Sometimes he would clench his fists and hiss as he looked down at the sleeping tigress. When she started to snore, he would run over in his mind the details of his secret flings. He was proud of having deceived his wife. He would smirk at the breasts that drooped to either side of her ribcage, and cup his hands over them to show how large his latest girlfriend’s breasts were. ‘They’re this big,’ he would whisper, the corners of his eyes wrinkling with glee. ‘She’s got tits this big, and you’ve just got two little ping-pong balls.’
But tonight Old Hep had lost his courage. All he could do was curl up into a ball, and in the dim light stare at the heap of flesh sprawled beside him. Before she fell asleep, the female novelist had warned him she would visit his work unit again the next day. She had already dropped by his department that afternoon, planning to tell Old Hep’s leader about the affair and plead with him not to take the matter any further. She knew that if her father ever got wind of the situation, she and Old Hep would both be finished. But when she walked into Old Hep’s empty office and discovered the huge stack of love letters hidden in his desk (she was able to prise the drawers open quite easily with the aid of an ordinary penknife), she immediately changed her mind. As the scale of his infidelities became clear, her first instinct was to kill him; her second was to spare his life, but ensure it was a miserable one; her third was to kick him out of the house and wipe him from her mind. After she had rejected the first and the third options, she set to work on the second.

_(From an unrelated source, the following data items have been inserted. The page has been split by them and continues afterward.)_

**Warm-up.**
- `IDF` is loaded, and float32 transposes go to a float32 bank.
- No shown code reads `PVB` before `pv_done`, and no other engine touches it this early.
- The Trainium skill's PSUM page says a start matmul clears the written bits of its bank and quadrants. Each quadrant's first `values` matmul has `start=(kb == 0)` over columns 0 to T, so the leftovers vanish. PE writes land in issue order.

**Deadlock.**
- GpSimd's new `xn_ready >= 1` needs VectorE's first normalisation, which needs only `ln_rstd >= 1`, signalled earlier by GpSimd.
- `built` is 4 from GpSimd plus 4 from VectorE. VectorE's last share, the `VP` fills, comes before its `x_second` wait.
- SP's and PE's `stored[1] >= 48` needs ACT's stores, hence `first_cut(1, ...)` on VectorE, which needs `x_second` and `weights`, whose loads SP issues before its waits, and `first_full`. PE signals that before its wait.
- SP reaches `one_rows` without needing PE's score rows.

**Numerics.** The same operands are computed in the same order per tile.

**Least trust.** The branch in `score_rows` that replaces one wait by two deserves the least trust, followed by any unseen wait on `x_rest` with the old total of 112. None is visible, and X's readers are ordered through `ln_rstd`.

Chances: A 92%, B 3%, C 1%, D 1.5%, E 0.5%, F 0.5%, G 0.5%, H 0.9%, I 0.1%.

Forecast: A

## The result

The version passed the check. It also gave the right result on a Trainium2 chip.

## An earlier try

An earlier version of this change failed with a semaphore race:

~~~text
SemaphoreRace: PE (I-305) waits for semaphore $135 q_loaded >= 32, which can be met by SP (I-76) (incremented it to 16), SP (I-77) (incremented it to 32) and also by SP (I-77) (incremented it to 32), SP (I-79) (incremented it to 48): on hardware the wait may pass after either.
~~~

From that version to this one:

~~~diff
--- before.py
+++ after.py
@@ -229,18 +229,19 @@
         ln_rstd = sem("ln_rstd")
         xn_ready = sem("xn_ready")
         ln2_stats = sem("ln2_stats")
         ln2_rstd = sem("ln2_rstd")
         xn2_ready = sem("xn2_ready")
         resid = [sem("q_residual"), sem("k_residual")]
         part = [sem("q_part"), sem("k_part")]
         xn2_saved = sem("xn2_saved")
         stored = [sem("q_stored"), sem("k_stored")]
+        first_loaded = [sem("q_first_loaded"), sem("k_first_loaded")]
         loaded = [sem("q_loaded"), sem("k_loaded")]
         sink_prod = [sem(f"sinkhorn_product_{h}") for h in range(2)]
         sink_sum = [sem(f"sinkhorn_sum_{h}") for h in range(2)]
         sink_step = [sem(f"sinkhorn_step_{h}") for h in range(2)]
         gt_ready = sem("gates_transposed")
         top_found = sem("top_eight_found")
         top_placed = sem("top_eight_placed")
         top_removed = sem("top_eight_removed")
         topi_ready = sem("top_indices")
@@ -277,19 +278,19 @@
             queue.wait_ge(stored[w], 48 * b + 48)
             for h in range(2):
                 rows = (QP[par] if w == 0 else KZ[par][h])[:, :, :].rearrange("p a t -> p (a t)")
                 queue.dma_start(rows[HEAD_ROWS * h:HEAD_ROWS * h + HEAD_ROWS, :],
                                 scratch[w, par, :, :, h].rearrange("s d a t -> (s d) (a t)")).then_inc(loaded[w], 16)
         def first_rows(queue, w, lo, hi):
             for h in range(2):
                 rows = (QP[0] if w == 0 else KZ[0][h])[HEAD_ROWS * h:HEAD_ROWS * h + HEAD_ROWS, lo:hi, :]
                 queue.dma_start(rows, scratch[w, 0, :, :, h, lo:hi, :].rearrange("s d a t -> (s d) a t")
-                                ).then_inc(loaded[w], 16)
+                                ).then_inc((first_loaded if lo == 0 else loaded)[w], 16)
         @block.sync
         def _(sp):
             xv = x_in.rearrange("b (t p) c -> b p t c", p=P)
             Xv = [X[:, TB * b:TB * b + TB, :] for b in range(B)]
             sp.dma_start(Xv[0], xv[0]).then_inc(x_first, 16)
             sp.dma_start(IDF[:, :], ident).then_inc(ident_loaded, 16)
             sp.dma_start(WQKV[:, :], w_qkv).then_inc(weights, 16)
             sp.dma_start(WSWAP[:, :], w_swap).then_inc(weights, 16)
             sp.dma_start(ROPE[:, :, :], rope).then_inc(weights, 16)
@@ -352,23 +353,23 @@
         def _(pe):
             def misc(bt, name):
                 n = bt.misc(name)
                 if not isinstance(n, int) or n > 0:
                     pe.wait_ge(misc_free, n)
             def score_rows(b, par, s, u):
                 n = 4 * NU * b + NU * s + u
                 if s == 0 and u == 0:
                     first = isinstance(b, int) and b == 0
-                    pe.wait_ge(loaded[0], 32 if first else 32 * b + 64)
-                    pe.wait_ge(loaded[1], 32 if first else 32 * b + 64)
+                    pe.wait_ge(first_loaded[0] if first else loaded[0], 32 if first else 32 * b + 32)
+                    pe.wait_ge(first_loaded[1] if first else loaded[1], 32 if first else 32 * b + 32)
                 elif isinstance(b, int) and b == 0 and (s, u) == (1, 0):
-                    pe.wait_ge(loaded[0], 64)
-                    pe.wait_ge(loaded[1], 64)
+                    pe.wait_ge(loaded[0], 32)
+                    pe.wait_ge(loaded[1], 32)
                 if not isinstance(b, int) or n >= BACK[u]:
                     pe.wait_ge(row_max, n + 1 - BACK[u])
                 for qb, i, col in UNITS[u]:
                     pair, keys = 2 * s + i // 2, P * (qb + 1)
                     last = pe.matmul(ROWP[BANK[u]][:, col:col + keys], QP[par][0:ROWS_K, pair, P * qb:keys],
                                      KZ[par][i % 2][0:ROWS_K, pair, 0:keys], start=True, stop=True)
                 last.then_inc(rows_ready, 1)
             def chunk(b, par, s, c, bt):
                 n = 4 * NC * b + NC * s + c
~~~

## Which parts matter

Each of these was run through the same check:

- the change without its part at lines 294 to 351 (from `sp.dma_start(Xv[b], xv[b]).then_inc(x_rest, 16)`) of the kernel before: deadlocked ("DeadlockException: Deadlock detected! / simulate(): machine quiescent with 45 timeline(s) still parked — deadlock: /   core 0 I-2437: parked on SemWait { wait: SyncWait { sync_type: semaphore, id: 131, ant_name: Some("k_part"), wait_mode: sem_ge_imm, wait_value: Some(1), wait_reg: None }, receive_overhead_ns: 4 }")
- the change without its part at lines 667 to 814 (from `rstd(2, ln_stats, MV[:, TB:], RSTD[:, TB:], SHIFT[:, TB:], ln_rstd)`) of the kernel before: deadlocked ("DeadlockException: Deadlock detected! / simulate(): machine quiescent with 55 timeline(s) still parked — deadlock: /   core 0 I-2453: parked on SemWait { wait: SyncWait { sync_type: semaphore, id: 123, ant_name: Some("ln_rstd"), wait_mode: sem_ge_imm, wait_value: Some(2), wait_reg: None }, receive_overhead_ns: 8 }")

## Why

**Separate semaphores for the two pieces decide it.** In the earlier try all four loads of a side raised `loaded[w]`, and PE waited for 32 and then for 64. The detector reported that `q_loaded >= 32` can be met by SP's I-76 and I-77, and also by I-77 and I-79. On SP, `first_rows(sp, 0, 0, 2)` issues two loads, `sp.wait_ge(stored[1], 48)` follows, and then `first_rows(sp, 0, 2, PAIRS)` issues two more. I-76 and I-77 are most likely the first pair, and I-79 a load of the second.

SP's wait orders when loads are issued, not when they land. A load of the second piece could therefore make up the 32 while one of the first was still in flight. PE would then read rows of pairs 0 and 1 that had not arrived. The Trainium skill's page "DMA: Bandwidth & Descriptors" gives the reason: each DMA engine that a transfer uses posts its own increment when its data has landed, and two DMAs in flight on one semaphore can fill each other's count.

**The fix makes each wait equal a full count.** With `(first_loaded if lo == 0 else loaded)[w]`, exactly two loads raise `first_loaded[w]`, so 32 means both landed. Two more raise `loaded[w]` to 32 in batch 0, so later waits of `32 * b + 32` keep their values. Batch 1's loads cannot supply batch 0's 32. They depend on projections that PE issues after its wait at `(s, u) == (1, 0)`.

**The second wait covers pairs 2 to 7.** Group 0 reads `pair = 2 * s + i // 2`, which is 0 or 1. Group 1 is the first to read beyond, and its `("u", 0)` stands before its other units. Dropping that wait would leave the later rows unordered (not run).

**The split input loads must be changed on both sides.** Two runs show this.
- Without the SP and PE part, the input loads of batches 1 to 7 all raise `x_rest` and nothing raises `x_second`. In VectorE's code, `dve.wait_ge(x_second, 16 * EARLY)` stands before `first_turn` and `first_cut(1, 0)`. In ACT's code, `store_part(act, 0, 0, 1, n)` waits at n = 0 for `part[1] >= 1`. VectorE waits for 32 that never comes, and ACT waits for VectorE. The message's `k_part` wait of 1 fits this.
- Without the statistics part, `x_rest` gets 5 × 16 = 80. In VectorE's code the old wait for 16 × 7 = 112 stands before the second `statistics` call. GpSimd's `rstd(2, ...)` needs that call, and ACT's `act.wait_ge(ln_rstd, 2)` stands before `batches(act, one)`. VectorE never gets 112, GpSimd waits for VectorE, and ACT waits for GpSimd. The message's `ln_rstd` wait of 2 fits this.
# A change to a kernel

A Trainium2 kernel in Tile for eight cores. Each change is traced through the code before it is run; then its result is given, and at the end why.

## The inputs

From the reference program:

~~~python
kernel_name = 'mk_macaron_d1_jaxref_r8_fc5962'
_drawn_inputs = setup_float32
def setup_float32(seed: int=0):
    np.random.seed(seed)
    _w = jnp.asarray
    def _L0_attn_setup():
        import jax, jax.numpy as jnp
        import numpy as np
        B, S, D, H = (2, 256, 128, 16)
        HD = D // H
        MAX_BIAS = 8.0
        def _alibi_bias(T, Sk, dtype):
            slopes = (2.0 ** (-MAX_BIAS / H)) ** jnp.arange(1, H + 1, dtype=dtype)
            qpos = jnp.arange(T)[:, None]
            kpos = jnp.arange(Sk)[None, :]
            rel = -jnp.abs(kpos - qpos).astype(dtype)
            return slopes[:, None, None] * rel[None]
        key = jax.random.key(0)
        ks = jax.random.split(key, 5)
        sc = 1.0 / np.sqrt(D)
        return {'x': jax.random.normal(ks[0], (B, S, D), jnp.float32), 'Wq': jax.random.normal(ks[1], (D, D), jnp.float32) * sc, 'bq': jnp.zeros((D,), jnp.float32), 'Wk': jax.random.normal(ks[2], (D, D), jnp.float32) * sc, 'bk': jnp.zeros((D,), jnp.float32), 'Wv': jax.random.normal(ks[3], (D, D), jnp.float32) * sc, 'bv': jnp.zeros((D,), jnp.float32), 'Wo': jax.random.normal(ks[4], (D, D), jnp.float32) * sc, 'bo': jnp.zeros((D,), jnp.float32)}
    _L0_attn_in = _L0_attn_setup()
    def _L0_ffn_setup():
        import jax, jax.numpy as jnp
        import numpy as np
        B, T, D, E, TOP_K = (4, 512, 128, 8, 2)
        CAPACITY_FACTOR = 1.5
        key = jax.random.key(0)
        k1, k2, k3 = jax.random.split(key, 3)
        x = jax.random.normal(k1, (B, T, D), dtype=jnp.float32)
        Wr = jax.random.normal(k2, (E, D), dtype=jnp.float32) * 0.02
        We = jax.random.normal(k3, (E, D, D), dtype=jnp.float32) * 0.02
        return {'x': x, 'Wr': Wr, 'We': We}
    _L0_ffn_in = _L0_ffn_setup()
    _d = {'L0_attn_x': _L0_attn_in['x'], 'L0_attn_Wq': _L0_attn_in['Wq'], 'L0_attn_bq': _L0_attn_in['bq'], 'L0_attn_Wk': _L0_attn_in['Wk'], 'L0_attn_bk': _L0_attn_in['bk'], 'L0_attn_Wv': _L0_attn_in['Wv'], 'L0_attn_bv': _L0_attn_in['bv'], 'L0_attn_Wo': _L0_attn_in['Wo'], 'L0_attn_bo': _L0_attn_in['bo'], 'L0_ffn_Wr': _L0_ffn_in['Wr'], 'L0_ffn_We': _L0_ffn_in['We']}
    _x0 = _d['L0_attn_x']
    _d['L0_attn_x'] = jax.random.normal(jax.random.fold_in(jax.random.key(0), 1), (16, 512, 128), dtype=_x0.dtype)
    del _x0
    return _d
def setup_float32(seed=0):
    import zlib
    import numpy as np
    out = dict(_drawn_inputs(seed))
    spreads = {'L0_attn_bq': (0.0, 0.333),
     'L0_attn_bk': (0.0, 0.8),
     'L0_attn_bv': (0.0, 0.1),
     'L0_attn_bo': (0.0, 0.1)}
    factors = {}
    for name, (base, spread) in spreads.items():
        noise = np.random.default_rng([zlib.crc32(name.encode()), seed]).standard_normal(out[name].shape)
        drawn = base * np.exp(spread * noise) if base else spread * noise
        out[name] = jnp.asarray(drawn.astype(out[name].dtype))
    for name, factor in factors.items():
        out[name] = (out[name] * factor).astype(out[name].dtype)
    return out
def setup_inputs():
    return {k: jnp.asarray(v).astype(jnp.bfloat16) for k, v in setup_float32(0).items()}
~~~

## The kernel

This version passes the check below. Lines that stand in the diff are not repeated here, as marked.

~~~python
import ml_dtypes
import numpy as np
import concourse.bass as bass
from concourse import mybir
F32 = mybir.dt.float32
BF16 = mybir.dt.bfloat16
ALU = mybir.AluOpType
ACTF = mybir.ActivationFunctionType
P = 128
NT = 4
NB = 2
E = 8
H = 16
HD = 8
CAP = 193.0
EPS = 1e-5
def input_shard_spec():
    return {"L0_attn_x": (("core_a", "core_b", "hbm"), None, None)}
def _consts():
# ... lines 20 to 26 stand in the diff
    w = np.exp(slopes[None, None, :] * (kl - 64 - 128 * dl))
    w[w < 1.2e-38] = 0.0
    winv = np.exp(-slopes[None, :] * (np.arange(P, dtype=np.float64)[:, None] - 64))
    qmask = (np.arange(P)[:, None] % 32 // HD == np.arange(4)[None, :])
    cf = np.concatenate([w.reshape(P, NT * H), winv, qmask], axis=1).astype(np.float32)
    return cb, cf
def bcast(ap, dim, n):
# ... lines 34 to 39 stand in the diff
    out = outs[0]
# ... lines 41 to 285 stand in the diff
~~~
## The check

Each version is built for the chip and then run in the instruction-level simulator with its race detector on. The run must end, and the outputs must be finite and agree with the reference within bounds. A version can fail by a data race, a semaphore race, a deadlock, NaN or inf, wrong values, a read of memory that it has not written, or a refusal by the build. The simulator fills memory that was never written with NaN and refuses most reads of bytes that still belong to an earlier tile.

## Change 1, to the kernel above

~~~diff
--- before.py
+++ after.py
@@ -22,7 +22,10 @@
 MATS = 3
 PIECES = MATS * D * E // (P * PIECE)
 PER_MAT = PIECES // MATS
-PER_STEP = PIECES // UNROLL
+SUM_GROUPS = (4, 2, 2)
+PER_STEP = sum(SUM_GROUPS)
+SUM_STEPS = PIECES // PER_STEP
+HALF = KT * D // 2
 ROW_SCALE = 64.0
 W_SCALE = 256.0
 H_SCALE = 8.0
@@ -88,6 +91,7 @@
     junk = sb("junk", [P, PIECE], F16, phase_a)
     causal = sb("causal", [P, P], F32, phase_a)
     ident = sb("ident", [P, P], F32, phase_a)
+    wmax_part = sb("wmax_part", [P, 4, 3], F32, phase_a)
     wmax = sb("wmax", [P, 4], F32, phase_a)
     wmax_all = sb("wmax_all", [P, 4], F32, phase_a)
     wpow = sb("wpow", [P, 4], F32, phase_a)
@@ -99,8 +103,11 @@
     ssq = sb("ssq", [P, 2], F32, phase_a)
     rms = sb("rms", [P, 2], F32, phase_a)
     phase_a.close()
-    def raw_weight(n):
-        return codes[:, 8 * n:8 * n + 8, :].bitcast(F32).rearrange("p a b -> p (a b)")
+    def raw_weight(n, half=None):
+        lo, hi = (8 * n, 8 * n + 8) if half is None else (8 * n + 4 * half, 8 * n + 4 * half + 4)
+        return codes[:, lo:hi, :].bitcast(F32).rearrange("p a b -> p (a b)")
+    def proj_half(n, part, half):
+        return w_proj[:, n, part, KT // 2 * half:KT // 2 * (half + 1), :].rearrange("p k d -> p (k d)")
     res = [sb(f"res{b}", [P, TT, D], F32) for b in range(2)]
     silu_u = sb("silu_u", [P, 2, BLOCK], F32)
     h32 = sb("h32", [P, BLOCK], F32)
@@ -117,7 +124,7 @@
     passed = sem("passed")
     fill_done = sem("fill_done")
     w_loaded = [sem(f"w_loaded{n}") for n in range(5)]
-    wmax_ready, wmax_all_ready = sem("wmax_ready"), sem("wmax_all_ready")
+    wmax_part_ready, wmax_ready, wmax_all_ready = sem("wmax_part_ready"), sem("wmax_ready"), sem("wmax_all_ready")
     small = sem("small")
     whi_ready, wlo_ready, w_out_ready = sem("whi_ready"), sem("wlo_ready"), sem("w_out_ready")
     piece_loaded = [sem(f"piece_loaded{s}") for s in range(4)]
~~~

She selected twenty or so love letters that displayed some literary skill, and put them aside to use later as material for her novels. She chose another twenty of the more intimate letters hidden in a notebook labelled ‘Compendium of Beauties’ — a pink exercise book with a picture of a house and a mushroom on the cover — swapped the letters around, scrawled ‘return to sender’ on every envelope and posted them back, so that a few days later each woman would receive a letter that another admirer had written to him. She collected all the sentimental letters from love-struck girls who hoped to conquer the editor with their youthful charms, and posted them to the Party committees of their respective work units. She summoned the leader of the People’s Cultural Centre and made him dispatch official letters to the work units of over seventy other women who’d written to her husband, demanding they conduct investigations into their lifestyles. The editorial department was thrown into chaos.